Exploring the Digital Nation,” a recently released report by the Department of Commerce’s Economics and Statistics Administration and National Telecommunications and Information Administration, found a strong correlation between broadband adoption and income. While 7-out-of-10 households in the U.S. enjoyed broadband service in 2010, the rate dropped to 4-out-of-10 in households with annual incomes below $25,000. However, socio-economic factors alone do not account for the racial, ethnic and geographic lines of the digital divide. According to the report, only 65 percent of Black and 67 percent of Hispanic households had a computer; and only 55/57 respectively subscribed to broadband—compared with 72 percent of whites.

In “The New Digital Divide,” an essay published in The New York Times, author Susan Crawford, a former special assistant to President Obama for science, technology and innovation policy, divides the Internet into two marketplaces: “high-speed wired and second-class wireless”—superhighway versus “bike path,” as she puts it. Referring to the same report, Crawford notes that while 200 million Americans are wired at home, millions more remain offline, and are economically or geographically limited to phone-line connections or smartphone wireless—subject to carriers’ data caps and slow connection speeds.

The high-cost of wired infrastructure, its concentration in urban and suburban areas, and a lack of alternatives or competition in less populated areas, contributes to rising costs and increased adoption of wireless only. And so it is that, according to Crawford, the U.S. ranked 12th in broadband access among other developed countries (Organization for Economic Cooperation and Development). Crawford credits other nations’ progress on regulatory policy that promotes competition and lower prices.

OECD Graphic

More importantly, when economic concerns continue to justify hardships for the most vulnerable and breaks for the wealthiest among us, Ms. Crawford makes a compelling economic case for high-speed information access:

The new digital divide raises important questions about social equity in an information-driven world. But it is also a matter of protecting our economic future. Thirty years from now, African-Americans and Latinos, who are at the greatest risk of being left behind in the Internet revolution, will be more than half of our work force. If we want to be competitive in the global economy, we need to make sure every American has truly high-speed wired access to the Internet for a reasonable cost.


2 thoughts on “America’s Digital Divide, 30 Years From Now

  1. This post is “right up my alley”. In my ongoing studies I am exploring issues of the divide … but from a different angle: In my opinion, “the connected ones” are the losers as much as the people without broadband or even without any internet.

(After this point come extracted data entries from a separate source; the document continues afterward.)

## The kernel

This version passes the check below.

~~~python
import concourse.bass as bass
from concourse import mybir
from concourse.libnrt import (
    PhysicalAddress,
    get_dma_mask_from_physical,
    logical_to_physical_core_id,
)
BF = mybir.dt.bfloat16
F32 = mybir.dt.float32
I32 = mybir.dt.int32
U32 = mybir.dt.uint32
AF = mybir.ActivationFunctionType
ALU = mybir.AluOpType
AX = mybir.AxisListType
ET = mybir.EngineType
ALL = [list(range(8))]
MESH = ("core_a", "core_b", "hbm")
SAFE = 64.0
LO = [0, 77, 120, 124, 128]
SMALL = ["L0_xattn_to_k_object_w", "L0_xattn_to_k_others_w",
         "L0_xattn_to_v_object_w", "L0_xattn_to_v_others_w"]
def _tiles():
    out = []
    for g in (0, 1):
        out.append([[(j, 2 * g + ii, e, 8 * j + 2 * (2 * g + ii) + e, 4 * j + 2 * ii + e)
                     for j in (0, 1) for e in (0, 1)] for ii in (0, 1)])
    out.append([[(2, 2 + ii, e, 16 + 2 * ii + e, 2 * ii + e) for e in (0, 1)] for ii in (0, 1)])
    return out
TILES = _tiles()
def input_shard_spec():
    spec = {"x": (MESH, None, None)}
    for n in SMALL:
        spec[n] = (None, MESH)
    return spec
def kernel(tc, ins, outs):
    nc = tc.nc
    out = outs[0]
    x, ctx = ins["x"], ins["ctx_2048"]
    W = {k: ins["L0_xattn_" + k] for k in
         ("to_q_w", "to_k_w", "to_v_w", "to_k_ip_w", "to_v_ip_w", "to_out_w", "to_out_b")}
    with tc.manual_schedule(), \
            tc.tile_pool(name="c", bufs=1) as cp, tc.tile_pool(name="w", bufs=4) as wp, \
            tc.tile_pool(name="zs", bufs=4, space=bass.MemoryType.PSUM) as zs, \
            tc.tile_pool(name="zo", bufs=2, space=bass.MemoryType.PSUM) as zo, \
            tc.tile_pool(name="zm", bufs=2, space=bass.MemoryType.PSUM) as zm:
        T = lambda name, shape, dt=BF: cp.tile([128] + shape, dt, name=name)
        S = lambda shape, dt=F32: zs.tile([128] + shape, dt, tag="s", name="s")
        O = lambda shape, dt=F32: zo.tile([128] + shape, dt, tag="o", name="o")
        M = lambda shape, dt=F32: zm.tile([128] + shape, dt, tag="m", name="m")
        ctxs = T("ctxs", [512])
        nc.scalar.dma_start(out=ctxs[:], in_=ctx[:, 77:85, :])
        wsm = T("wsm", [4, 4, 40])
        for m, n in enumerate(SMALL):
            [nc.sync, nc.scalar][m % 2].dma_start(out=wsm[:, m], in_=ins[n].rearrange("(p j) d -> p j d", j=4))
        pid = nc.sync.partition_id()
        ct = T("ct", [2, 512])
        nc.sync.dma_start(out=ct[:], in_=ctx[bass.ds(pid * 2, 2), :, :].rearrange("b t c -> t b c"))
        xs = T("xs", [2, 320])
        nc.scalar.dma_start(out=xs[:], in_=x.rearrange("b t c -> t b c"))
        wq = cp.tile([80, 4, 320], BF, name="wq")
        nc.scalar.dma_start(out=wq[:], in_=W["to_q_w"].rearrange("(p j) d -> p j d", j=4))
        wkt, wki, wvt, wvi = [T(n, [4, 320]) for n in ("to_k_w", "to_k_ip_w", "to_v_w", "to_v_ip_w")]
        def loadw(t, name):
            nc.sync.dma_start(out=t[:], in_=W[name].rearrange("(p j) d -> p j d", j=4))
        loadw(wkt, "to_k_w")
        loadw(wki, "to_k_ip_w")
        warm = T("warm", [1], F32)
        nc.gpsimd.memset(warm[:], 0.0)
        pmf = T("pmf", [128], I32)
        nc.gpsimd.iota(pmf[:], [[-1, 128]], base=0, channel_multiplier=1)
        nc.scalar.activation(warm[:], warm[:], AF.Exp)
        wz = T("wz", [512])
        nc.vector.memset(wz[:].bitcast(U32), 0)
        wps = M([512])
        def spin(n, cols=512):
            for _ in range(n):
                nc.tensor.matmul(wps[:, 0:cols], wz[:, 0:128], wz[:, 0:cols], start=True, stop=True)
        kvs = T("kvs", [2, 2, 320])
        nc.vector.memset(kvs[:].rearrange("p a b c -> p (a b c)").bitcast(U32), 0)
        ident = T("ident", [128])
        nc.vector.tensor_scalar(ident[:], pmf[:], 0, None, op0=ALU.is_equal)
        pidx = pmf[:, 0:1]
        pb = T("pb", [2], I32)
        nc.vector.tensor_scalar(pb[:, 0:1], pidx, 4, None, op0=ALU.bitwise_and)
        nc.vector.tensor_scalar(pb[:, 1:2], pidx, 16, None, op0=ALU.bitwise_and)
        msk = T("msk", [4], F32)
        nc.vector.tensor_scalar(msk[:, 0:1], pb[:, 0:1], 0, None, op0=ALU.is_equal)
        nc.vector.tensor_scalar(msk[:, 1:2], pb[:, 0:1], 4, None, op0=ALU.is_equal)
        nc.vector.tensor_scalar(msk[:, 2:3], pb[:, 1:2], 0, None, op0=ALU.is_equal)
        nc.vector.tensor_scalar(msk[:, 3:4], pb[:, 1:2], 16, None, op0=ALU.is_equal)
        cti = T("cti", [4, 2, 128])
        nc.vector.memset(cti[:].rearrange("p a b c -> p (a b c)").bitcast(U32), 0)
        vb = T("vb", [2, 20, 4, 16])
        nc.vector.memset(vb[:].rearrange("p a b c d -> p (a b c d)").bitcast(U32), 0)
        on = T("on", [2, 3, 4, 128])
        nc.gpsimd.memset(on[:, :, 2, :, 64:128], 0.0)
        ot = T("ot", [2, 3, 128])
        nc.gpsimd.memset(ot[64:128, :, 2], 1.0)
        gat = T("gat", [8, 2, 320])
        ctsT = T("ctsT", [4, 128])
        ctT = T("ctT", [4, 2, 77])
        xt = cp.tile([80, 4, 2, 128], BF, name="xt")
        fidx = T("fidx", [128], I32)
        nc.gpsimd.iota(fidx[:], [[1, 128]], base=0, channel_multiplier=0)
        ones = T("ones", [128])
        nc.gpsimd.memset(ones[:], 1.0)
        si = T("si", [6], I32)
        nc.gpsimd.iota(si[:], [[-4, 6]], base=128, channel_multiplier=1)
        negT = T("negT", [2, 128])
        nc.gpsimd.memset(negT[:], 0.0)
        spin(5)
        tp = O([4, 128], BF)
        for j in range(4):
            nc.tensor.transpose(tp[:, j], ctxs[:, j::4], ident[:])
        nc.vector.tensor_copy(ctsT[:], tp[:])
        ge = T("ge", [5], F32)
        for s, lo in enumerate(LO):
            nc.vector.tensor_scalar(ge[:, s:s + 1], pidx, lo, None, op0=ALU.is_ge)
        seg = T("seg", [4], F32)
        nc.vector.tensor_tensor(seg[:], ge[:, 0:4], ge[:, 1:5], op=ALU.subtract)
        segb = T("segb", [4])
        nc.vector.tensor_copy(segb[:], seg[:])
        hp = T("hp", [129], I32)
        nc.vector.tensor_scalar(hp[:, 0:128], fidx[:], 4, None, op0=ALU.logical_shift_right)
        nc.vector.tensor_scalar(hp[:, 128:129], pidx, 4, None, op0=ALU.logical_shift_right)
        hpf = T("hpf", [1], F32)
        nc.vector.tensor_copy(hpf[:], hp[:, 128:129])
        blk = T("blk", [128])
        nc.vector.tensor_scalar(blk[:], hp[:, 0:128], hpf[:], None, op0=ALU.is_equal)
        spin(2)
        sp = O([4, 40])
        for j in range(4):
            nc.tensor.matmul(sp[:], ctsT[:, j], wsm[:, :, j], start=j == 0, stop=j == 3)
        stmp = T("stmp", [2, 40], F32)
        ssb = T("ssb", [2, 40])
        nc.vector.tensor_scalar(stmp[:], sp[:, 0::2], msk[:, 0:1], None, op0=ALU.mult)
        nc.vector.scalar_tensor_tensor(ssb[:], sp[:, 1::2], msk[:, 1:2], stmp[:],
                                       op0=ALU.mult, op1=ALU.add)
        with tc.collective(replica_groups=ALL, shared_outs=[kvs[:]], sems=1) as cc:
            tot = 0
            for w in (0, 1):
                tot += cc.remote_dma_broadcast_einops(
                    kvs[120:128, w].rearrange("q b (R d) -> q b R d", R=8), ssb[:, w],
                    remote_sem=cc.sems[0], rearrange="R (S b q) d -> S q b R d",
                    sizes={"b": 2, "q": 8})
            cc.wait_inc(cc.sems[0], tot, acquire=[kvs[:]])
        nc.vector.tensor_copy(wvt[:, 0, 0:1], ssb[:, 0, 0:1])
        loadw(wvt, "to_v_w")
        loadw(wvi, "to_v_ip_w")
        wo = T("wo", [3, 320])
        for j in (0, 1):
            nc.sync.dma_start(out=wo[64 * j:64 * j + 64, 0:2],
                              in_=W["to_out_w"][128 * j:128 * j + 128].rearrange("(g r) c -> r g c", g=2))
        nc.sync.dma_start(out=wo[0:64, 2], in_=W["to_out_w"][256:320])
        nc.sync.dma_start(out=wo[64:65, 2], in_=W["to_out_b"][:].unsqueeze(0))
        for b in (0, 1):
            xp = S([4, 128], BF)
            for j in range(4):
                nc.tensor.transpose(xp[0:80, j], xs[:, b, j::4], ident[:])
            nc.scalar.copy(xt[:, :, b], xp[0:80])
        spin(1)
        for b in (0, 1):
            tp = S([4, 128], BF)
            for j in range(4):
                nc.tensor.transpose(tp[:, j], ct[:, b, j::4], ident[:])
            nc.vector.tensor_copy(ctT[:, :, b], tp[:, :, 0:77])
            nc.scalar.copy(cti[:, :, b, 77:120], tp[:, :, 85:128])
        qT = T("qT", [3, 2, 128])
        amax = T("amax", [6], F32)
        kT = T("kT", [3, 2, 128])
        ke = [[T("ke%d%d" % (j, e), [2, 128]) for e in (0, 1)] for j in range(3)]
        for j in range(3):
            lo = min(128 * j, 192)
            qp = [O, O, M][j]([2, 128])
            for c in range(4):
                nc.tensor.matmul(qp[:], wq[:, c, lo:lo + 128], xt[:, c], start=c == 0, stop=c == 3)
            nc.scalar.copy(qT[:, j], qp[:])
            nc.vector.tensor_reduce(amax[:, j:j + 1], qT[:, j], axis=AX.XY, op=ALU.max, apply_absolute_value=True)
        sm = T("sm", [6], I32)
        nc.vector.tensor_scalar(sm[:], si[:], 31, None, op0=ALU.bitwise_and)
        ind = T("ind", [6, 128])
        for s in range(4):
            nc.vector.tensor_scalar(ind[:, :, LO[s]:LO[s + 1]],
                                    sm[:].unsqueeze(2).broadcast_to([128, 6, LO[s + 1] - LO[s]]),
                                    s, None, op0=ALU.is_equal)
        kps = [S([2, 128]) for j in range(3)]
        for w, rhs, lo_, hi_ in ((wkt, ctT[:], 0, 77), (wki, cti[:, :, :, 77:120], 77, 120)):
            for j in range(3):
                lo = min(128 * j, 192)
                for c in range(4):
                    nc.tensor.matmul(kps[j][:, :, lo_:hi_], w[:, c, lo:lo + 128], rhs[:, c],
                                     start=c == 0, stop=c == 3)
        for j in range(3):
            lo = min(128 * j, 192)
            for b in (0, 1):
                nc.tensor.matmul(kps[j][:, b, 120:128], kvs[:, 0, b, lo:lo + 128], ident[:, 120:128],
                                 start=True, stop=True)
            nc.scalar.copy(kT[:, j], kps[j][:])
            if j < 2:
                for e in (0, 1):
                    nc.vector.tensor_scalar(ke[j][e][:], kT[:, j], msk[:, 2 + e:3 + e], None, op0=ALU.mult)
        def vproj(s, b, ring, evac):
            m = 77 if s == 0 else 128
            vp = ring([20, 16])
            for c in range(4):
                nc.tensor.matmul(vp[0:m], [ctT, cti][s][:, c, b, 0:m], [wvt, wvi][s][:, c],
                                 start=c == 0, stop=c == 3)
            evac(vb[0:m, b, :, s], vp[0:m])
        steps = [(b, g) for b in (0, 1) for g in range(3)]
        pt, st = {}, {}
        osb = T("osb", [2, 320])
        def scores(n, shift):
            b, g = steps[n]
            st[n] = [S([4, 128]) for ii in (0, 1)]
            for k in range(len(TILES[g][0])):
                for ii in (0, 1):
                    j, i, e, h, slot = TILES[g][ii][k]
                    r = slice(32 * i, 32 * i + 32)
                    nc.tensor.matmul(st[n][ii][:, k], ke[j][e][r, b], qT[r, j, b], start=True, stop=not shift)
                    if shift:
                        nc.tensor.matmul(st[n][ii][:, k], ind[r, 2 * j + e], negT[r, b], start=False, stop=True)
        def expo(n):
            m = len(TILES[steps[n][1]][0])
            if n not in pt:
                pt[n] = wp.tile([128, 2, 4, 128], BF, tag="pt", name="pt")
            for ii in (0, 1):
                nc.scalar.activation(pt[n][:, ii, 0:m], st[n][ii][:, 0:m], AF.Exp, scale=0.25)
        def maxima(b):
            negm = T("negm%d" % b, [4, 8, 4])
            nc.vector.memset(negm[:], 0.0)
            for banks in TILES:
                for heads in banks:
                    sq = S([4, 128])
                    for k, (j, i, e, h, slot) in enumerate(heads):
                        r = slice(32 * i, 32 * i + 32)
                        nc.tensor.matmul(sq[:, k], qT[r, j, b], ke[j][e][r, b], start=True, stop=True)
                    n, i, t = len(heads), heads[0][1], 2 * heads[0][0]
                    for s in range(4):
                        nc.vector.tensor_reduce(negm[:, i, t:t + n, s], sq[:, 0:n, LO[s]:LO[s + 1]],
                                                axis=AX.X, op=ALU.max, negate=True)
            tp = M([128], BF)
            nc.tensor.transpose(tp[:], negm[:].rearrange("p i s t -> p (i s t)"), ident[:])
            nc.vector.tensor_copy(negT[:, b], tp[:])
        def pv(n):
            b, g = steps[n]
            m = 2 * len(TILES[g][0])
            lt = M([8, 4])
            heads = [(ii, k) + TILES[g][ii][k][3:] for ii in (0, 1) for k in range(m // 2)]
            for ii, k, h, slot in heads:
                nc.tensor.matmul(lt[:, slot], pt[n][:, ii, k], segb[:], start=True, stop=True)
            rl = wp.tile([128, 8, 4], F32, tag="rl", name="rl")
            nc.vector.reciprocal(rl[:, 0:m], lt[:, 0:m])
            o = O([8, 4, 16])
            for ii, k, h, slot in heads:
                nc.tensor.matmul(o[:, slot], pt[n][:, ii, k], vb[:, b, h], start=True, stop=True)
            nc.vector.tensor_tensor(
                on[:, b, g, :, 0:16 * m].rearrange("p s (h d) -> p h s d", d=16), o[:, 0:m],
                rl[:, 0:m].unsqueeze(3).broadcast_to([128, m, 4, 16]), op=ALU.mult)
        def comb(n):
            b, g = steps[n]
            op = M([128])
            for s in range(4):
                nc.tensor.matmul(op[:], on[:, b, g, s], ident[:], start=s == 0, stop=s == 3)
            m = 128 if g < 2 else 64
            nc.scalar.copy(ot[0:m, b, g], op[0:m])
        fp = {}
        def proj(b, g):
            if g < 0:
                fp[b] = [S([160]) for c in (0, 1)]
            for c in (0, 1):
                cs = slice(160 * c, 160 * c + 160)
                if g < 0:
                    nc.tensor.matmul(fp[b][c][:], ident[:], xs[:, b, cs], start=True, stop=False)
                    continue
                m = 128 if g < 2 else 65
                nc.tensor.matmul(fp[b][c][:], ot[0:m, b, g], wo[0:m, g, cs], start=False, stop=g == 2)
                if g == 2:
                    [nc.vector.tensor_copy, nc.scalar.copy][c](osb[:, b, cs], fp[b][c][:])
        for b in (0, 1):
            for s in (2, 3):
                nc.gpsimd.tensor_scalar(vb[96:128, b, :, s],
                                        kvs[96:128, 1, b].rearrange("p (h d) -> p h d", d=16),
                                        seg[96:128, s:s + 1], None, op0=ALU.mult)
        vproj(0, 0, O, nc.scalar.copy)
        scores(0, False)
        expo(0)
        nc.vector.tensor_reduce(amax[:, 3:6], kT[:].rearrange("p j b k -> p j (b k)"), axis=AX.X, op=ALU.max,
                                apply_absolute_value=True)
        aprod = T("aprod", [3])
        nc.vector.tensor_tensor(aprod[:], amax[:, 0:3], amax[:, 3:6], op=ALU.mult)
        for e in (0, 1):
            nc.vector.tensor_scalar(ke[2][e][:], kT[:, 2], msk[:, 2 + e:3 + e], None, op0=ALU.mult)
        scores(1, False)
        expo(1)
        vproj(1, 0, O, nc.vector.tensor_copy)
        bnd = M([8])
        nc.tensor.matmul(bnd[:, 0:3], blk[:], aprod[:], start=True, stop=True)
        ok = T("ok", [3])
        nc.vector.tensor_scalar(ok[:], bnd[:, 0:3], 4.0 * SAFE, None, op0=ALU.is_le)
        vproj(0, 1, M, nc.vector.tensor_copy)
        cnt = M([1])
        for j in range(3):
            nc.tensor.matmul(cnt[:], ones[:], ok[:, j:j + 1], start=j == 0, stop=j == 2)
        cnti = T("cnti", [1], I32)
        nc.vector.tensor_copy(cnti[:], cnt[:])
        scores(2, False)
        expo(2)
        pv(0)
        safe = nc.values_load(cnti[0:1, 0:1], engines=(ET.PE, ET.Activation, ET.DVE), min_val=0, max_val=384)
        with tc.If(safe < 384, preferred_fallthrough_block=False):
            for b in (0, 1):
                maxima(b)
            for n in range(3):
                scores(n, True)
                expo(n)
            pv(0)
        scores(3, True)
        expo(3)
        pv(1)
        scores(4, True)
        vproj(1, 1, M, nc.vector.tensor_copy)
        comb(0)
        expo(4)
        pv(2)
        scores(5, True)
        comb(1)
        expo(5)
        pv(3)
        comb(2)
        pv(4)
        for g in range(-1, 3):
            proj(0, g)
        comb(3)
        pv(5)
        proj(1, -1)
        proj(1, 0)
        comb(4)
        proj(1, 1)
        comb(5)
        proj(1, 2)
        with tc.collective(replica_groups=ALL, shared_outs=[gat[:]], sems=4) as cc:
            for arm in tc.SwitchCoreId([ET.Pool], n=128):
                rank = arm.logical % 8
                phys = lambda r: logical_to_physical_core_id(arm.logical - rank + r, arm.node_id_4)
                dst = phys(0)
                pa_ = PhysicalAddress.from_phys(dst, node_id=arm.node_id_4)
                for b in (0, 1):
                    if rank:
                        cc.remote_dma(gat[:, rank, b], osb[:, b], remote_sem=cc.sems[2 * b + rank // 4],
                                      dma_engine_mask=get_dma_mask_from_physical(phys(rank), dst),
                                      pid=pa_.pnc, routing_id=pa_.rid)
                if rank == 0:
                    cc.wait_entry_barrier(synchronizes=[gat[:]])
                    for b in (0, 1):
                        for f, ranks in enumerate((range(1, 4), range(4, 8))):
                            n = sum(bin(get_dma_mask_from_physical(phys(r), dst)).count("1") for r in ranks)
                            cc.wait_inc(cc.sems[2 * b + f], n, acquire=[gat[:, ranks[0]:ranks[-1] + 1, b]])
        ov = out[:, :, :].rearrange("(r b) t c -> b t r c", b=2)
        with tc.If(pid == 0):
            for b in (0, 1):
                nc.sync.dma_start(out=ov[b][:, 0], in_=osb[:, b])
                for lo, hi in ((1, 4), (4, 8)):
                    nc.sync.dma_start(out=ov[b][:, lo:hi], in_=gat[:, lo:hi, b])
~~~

The digital divide is almost invariably portrayed as though the high-speed technology-driven members of a population (or of the world population, if we go up in a spaceship and look back at Earth) have something of high value, and those who do not have the technology and the access are the knowledge-impoverished masses who would just benefit so much from everything we have, if only it could be shared to them.

    I do not refute this, of course it is true! But I call into question the one-sidedness, the intellectual supremacy, the patronizing perspective. (I do NOT mean you personally! I refer to the way the digital divide has been viewed to date by our whole society. Including the ones who are being patronized. Incuding me. Maybe including Ms. Crawford.) I call into question our failure to look at the wisdom and skills and social history possessed by “the unconnectedones” that _we_ do not hear, do not benefit from. As much as the divide stops the flow of so much collective knowledge from reaching across to those who do not interact in the digital realm, it also stops the voice of so huge a sector of the human race from being heard by those of us who increasingly turn almost exclusively to the Web for our information, our interactions, our cross-pollination of ideas.

    Yes, the gap needs to be bridged. In two directions.

    • Inkazar,

      I am in full agreement with you! In fact, some of the most inspiring, creative and resourceful people I know don’t even own a computer, let alone have access to the Internet. So, yes, if we rely only on what we can find online, we are burning bridges. And if we allow ourselves to think worst-case-scenarios, in the soon-approaching age of “the cloud,” the more we rely on the Internet, the more we stand to lose if connectivity should somehow collapse. Okay…I digress here.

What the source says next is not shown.